Téhéran a dévoilé les
plans de construction d’une voie artificielle qui reliera pour la
première fois la mer Caspienne et le golfe Persique. Son achèvement est
prévu dans une dizaine d’années. Elle a d’énormes implications
économiques, militaires et économiques.
Le « Canal de Suez » de l’Iran
Du
point de vue économique et géopolitique, ce sera, dans tous les sens du
terme, un rival au canal de Suez. Selon un article publié par Sputnik International de
Russie, le projet a été approuvé en 2012 par l’ancien Président iranien
Mahmoud Ahmadinejad, au moment où les sanctions occidentales étaient
toujours en place. Le coût avait été estimé alors par Khatam-al Anbiya,
une société d’ingénierie appartenant à la Garde révolutionnaire
iranienne, à environ sept milliards de dollars. À cette époque, dans une
démarche visant à bloquer le projet, Washington avait imposé des
sanctions économiques aux entreprises qui participaient au projet.
Maintenant, pour d’autres raisons géopolitiques, Washington a levé de
nombreuses sanctions et Téhéran va de l'avant.
Le
canal de la mer Caspienne de l’Iran a un avantage majeur de sécurité.

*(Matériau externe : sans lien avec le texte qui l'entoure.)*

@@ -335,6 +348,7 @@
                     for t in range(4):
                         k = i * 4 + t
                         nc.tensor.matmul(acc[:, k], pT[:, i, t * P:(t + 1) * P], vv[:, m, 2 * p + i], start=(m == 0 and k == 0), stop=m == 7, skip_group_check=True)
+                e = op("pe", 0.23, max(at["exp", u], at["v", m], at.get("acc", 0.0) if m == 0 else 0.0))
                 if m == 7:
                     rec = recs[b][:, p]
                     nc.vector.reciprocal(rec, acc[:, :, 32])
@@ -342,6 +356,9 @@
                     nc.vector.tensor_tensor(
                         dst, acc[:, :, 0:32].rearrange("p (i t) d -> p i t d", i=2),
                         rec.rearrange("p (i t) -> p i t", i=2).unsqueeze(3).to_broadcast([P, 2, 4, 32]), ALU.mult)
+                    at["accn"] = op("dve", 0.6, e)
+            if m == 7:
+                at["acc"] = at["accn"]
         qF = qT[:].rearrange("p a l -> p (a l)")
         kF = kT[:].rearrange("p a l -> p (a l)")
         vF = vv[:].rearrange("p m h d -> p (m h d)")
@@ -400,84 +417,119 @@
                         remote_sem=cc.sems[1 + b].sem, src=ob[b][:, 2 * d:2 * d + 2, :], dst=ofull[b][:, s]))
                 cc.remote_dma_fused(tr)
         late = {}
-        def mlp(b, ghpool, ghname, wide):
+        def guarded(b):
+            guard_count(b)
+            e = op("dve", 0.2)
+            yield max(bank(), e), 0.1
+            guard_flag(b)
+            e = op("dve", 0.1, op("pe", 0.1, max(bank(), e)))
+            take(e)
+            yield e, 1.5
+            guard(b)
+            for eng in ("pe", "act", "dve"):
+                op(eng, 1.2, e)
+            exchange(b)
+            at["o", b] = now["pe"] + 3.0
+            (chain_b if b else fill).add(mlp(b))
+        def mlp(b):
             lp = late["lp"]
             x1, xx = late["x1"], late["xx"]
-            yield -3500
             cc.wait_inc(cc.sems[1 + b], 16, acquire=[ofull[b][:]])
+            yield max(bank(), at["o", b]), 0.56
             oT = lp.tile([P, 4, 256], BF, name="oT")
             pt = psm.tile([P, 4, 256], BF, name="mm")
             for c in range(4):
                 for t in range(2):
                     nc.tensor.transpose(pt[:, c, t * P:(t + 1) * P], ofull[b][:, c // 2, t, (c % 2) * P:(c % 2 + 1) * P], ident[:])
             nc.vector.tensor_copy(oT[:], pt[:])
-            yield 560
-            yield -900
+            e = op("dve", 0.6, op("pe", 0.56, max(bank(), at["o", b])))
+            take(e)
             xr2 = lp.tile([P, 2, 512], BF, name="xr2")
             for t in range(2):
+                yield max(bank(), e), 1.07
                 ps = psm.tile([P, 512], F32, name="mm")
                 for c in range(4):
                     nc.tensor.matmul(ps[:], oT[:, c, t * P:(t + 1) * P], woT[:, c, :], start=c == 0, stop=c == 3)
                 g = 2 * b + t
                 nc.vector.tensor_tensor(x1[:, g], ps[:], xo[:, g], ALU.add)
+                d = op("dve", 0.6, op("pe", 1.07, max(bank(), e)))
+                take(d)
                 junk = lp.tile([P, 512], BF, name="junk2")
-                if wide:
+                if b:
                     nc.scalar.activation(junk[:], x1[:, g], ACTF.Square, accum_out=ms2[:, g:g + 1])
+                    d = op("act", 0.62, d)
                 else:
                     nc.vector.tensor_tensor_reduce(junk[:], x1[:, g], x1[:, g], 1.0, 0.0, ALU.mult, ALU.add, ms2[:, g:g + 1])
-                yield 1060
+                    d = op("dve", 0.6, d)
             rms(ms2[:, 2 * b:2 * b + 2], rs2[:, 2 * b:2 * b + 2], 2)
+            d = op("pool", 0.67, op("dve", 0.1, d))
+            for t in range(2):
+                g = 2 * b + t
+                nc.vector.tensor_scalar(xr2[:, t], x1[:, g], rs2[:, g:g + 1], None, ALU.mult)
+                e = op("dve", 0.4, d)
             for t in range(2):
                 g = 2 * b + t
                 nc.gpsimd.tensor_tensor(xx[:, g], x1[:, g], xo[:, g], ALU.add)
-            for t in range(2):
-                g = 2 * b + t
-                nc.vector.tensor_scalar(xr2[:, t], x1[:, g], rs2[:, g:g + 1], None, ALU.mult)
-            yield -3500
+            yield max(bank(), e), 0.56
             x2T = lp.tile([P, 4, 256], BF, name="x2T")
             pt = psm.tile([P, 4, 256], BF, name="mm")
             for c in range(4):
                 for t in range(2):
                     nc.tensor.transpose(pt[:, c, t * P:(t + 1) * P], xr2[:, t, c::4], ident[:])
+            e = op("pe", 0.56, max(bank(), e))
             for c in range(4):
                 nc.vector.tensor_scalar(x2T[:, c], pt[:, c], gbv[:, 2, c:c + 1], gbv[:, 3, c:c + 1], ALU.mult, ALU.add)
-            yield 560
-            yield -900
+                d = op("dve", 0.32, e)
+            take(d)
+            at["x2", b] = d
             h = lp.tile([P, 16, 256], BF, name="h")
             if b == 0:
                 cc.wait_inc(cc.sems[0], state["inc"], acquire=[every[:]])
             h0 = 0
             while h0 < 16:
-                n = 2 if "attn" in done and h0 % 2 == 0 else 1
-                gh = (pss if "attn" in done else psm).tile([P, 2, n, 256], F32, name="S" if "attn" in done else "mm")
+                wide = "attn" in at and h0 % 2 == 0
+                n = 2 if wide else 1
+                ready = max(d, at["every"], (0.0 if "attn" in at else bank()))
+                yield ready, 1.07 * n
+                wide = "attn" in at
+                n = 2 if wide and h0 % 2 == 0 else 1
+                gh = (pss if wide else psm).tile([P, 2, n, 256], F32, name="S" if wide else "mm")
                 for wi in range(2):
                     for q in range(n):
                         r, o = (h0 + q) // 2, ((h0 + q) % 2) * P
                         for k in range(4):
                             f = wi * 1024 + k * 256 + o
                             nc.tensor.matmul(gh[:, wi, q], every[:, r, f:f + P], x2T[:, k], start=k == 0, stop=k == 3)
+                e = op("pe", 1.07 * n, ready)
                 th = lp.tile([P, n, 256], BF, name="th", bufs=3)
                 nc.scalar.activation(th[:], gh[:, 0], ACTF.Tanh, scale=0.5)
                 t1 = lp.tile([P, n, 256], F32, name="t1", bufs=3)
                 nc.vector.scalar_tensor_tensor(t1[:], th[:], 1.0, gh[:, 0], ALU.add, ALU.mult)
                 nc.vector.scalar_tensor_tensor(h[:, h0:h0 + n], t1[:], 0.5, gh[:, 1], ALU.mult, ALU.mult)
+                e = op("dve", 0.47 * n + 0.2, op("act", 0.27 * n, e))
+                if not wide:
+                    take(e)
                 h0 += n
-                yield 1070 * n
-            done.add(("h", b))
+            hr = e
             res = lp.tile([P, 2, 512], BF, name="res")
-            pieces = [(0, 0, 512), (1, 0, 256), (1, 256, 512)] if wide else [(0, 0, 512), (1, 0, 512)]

Il traverse strictement l’espace iranien, espace qui est bien défendu.
Deux itinéraires sont envisagés pour le « Canal de Suez » iranien. Le plus court à l’ouest traverserait le territoire montagneux, tandis que le plus long permettrait l’irrigation des vastes régions désertiques de l’est de l’Iran et éviterait l’étroit chenal d’Ormuz, entre Oman et Iran.
L’itinéraire oriental, entre l’est du Golfe
d’Oman et le sud-est de la mer Caspienne a une longueur totale comprise
entre 1465 et 1600 kilomètres, en fonction du cheminement interne. Il
aurait l’avantage supplémentaire de permettre l’irrigation et le
développement de l’agriculture dans les provinces sèches du pays, à
l’est et au centre, là où l’absence de précipitations a créé une énorme
sécheresse ces dernières décennies. La voie navigable permettrait de
recharger la nappe phréatique en eau.
L’itinéraire occidental,
bien que plus court, présente des inconvénients majeurs. Faisant environ
950 km, empruntant des lits de fleuves partiellement navigables, il
devrait traverser les vallées des montagnes Zagros sur 600 kilomètres.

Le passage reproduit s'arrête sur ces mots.